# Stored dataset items
□ □ □ □ □

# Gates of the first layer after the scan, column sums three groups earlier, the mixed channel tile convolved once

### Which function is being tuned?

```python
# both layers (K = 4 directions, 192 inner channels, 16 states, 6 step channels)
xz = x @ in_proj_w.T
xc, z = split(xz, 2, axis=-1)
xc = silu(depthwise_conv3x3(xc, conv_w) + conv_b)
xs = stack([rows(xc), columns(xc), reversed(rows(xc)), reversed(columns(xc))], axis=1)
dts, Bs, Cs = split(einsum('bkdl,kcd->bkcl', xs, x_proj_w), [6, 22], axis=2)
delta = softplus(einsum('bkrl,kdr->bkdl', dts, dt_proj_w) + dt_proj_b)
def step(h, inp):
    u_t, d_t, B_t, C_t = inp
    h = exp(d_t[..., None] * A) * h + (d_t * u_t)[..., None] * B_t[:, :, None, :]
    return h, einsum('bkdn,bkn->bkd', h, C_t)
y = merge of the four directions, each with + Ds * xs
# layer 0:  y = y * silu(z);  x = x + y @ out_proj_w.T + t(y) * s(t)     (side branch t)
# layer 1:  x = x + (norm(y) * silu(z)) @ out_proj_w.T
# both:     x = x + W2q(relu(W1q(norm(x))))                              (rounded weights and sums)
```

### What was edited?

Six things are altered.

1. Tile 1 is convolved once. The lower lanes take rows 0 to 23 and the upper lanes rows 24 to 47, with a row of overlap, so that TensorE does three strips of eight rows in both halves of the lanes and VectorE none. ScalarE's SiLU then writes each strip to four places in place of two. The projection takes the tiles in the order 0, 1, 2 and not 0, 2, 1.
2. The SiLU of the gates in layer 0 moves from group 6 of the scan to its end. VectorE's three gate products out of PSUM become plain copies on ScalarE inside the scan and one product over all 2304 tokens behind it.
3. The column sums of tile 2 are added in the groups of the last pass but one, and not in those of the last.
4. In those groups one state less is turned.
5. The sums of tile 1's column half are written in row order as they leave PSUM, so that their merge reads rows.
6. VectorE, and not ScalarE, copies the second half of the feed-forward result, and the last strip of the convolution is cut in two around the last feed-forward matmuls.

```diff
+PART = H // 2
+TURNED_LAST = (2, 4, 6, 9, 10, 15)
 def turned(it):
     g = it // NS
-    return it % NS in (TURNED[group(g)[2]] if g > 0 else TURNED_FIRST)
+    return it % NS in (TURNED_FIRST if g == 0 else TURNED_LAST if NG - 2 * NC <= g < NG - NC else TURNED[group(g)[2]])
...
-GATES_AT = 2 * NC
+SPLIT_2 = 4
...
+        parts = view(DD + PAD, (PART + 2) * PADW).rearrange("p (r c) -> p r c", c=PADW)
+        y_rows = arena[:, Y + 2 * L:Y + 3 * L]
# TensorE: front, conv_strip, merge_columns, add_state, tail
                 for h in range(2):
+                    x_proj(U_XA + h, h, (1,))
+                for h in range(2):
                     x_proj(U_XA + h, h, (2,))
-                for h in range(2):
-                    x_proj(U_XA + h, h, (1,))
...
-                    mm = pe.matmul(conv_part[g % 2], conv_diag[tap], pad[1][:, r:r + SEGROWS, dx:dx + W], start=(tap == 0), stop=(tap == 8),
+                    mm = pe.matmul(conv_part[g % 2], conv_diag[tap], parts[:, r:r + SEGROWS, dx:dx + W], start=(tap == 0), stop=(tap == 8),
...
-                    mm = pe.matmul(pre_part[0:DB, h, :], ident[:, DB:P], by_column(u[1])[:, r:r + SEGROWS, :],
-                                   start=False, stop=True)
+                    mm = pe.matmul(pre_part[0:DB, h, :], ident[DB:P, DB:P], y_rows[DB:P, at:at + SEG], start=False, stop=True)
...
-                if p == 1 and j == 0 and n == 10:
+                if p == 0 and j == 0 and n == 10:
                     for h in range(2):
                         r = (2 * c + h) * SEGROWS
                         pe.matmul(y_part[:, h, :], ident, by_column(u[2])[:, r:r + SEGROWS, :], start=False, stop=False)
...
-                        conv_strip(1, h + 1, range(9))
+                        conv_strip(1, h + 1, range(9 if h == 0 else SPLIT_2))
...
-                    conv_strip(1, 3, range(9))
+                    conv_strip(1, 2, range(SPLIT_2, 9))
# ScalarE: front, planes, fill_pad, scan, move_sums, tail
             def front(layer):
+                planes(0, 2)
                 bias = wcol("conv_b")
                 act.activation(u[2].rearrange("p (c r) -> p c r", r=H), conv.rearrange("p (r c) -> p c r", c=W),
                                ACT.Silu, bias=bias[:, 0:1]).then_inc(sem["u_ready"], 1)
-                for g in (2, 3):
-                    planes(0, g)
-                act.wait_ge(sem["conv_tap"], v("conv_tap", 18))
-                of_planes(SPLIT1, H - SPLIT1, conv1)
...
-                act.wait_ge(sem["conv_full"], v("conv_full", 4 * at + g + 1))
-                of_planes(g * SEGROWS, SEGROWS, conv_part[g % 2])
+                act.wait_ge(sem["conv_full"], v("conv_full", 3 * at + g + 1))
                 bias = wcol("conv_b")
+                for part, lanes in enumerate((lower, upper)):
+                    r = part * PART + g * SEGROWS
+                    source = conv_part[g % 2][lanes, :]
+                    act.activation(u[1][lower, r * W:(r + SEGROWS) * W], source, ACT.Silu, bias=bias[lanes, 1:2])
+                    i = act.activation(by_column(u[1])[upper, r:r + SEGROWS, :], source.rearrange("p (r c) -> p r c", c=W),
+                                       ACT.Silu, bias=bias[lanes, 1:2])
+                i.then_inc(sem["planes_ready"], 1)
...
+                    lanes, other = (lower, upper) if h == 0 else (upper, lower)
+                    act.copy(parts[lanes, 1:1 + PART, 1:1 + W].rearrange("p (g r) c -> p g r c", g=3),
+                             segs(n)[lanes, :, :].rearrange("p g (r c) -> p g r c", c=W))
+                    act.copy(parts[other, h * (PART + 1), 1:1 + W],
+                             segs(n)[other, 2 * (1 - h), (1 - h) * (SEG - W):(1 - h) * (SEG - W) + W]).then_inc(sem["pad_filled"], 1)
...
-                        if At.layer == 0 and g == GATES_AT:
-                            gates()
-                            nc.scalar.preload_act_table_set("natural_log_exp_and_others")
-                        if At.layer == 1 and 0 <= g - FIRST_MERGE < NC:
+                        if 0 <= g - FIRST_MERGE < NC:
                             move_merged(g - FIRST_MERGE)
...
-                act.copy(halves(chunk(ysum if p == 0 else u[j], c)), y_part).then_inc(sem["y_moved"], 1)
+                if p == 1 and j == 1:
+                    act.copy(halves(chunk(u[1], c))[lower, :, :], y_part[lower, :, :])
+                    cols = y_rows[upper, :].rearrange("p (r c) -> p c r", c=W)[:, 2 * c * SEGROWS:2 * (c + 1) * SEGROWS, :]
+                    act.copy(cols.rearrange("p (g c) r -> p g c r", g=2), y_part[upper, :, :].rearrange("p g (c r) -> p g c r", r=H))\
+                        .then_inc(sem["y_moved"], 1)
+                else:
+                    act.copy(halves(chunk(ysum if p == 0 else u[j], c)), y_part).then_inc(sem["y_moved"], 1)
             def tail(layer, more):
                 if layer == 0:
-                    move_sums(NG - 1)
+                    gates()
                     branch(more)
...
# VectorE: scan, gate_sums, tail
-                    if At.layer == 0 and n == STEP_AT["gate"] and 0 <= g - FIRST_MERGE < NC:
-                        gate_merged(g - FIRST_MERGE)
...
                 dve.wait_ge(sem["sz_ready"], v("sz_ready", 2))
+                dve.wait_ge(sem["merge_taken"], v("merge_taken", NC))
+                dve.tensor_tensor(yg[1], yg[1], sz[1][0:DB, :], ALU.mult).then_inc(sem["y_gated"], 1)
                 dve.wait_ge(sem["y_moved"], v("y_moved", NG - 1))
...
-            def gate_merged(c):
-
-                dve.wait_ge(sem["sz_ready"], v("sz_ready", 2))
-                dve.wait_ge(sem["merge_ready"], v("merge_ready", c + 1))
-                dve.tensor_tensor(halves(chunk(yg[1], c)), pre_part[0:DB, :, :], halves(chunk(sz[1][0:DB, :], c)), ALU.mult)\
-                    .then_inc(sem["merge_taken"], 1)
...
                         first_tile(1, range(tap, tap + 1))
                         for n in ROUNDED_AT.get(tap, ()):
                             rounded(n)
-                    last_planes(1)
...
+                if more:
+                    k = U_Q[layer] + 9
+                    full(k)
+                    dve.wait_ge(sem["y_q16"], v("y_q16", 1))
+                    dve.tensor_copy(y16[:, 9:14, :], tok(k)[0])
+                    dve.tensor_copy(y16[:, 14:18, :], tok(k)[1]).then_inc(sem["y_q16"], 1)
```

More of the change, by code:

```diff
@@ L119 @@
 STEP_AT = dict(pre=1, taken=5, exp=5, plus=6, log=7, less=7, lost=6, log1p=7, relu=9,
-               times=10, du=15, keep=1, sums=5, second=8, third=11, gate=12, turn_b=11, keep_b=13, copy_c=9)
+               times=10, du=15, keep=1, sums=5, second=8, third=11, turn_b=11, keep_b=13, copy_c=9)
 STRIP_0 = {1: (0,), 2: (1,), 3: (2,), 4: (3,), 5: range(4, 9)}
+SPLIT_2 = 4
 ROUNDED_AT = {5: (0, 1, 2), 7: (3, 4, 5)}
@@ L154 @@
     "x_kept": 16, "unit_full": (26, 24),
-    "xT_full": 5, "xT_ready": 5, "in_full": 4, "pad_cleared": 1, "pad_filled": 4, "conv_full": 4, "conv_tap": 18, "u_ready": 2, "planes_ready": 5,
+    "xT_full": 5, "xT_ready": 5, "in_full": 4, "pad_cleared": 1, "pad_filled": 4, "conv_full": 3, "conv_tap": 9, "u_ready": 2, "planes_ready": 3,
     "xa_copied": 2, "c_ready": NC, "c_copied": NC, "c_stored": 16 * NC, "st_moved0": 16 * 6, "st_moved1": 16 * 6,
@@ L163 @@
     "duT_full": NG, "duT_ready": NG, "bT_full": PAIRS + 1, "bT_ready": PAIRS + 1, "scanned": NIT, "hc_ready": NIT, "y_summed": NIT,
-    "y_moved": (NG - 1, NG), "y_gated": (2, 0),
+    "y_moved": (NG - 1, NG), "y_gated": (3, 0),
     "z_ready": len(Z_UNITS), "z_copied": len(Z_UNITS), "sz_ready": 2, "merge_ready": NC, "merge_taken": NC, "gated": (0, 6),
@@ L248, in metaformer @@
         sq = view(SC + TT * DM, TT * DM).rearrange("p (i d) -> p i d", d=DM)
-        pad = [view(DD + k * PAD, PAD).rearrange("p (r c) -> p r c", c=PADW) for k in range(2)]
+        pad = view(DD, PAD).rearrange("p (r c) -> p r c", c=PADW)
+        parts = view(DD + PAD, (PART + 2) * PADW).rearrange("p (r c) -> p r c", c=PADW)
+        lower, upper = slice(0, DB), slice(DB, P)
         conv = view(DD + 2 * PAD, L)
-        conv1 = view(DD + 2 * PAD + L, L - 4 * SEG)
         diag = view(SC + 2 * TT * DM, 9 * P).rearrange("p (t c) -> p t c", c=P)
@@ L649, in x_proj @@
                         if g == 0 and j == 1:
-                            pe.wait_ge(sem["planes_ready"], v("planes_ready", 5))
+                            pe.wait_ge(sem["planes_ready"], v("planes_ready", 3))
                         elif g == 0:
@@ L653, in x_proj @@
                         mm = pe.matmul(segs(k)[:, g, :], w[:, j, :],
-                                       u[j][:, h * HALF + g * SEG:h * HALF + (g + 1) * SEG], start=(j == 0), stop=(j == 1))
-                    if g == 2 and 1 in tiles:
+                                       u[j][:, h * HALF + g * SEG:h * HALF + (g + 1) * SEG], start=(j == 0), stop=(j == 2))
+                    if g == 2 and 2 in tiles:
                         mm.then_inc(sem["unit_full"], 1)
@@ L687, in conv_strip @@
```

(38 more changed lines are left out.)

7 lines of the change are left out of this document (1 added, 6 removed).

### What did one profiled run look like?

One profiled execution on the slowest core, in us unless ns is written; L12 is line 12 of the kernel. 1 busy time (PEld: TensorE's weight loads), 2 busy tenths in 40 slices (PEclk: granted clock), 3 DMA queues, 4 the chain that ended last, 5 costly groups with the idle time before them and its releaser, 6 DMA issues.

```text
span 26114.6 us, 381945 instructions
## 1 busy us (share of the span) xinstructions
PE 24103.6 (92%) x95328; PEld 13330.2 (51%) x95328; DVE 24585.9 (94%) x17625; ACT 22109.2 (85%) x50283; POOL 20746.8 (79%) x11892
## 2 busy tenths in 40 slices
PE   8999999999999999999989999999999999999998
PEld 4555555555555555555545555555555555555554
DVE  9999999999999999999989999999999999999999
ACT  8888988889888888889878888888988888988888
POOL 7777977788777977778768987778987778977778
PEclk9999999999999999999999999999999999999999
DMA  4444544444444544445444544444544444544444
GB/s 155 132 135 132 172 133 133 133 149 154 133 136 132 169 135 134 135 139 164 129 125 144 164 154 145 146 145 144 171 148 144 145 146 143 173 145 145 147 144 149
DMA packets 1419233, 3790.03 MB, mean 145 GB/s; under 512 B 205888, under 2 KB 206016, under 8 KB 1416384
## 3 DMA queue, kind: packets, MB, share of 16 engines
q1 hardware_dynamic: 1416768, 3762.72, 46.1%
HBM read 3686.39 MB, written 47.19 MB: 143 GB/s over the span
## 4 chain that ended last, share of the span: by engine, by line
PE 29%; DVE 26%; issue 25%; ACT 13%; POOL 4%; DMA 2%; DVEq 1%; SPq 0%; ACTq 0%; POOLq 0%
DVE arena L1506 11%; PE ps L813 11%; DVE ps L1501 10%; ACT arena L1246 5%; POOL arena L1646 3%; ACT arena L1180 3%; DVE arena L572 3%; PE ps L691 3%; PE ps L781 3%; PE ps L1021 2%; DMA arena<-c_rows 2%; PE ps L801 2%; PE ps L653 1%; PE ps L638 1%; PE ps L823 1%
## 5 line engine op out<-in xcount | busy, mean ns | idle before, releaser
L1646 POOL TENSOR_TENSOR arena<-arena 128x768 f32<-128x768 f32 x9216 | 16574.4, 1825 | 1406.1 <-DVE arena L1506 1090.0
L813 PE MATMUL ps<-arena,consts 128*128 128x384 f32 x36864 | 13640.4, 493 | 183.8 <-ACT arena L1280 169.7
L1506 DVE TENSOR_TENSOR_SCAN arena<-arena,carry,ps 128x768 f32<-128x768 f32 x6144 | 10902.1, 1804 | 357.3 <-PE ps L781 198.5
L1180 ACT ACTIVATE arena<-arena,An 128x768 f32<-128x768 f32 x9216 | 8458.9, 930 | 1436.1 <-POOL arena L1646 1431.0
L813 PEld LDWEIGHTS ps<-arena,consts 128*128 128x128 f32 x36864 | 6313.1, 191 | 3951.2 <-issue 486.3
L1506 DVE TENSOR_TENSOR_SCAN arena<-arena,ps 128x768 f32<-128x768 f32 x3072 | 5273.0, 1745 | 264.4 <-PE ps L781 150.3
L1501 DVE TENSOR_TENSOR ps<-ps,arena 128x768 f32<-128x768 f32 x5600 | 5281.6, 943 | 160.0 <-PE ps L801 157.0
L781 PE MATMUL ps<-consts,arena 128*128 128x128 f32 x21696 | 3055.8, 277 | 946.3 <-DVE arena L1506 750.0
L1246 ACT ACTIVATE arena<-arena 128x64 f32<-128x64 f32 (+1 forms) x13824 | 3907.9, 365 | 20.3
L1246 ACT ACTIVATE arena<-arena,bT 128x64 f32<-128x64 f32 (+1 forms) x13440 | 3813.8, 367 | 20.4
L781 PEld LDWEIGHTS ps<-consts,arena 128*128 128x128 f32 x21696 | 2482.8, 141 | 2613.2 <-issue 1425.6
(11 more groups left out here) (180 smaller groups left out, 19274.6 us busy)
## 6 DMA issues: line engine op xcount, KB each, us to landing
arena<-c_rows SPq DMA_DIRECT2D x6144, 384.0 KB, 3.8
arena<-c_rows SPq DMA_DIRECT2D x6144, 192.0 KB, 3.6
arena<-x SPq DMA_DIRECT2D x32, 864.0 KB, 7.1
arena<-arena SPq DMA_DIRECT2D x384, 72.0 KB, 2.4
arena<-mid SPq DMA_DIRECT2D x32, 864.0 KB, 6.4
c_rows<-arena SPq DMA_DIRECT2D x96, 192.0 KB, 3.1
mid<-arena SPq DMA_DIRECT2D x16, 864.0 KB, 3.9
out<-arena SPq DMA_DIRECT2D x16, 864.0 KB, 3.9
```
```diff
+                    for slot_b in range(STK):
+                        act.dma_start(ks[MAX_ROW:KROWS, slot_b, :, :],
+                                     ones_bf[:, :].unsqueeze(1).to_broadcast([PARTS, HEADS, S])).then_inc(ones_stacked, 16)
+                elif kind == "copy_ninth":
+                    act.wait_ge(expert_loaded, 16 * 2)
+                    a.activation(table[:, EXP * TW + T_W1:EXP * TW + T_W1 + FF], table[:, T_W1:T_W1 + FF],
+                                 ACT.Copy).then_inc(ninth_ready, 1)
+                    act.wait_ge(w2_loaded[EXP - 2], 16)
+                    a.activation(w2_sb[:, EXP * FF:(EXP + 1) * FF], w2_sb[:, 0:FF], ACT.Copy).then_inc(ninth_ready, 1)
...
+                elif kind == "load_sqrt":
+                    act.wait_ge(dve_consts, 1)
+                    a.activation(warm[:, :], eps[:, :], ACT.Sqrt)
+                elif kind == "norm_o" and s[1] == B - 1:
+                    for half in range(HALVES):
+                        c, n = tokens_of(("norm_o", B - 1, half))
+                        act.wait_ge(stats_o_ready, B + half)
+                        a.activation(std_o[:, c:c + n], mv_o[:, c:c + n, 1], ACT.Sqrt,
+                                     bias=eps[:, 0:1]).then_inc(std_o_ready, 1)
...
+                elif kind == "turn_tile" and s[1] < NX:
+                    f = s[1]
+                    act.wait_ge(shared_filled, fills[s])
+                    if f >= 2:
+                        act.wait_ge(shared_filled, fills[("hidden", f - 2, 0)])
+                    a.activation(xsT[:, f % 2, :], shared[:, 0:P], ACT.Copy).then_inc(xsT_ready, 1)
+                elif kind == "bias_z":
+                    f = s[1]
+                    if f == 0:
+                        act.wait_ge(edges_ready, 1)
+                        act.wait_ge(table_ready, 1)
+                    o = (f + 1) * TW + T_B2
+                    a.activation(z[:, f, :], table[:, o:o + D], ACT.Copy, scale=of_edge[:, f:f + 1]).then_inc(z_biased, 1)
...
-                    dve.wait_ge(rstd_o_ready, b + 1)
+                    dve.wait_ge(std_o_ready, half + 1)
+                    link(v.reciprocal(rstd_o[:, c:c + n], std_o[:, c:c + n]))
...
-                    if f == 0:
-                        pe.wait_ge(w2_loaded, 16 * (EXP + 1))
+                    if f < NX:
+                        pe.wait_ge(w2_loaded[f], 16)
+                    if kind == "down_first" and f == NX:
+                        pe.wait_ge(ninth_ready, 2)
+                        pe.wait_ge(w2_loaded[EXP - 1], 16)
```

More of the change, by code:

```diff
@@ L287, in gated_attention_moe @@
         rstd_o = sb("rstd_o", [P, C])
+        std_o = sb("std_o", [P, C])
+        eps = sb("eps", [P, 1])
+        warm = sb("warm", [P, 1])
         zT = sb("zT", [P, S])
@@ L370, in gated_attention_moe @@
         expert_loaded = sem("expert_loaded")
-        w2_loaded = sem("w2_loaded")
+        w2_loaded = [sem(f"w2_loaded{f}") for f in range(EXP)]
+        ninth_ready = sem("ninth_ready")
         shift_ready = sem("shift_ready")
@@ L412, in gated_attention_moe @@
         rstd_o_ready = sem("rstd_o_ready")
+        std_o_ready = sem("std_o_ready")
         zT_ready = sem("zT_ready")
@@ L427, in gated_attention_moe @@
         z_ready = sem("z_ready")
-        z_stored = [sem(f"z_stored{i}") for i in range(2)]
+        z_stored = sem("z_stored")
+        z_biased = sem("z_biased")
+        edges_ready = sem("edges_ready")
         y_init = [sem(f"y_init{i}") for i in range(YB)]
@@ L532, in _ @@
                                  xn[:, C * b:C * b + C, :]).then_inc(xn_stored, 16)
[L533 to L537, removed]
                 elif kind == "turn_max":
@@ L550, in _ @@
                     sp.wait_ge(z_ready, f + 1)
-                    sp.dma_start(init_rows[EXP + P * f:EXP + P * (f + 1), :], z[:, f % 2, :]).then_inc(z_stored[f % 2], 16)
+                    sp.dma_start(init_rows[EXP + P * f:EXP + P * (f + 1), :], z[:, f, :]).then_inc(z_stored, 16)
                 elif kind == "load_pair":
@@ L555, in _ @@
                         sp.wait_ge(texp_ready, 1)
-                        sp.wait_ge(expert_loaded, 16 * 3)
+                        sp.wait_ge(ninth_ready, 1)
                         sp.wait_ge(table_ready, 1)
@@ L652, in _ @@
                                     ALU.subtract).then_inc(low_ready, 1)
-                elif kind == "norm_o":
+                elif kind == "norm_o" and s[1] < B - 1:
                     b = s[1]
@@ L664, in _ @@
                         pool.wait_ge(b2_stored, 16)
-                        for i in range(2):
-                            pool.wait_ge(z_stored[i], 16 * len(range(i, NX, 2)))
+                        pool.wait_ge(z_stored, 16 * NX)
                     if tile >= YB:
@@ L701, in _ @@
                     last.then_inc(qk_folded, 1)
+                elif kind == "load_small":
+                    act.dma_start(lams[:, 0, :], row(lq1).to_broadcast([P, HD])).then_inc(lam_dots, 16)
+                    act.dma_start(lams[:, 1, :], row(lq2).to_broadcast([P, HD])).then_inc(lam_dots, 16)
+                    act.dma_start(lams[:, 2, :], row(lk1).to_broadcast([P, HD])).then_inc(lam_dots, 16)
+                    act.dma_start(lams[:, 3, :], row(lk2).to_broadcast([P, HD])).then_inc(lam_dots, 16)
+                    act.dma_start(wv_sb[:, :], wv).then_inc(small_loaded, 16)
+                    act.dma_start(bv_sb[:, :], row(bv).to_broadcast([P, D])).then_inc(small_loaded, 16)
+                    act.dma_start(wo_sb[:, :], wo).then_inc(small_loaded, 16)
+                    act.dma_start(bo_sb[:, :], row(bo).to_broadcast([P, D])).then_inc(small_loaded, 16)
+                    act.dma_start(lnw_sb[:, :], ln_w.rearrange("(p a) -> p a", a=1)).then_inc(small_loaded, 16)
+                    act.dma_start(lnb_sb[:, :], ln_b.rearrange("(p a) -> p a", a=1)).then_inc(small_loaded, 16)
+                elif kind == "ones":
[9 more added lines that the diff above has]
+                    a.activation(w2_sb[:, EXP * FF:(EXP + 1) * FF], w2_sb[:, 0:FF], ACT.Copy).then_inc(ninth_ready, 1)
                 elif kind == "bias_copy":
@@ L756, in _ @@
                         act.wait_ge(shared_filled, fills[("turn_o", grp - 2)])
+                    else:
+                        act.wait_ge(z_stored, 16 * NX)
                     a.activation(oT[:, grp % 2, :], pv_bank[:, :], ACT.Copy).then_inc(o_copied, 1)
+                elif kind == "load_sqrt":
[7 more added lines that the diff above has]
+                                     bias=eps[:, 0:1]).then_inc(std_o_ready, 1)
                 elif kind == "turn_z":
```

□ □ □ □ □

# Work instruction
If a line in the entries includes the word "above", copy that line out.

# Answer box
[9 more added lines that the diff above has]
[7 more added lines that the diff above has]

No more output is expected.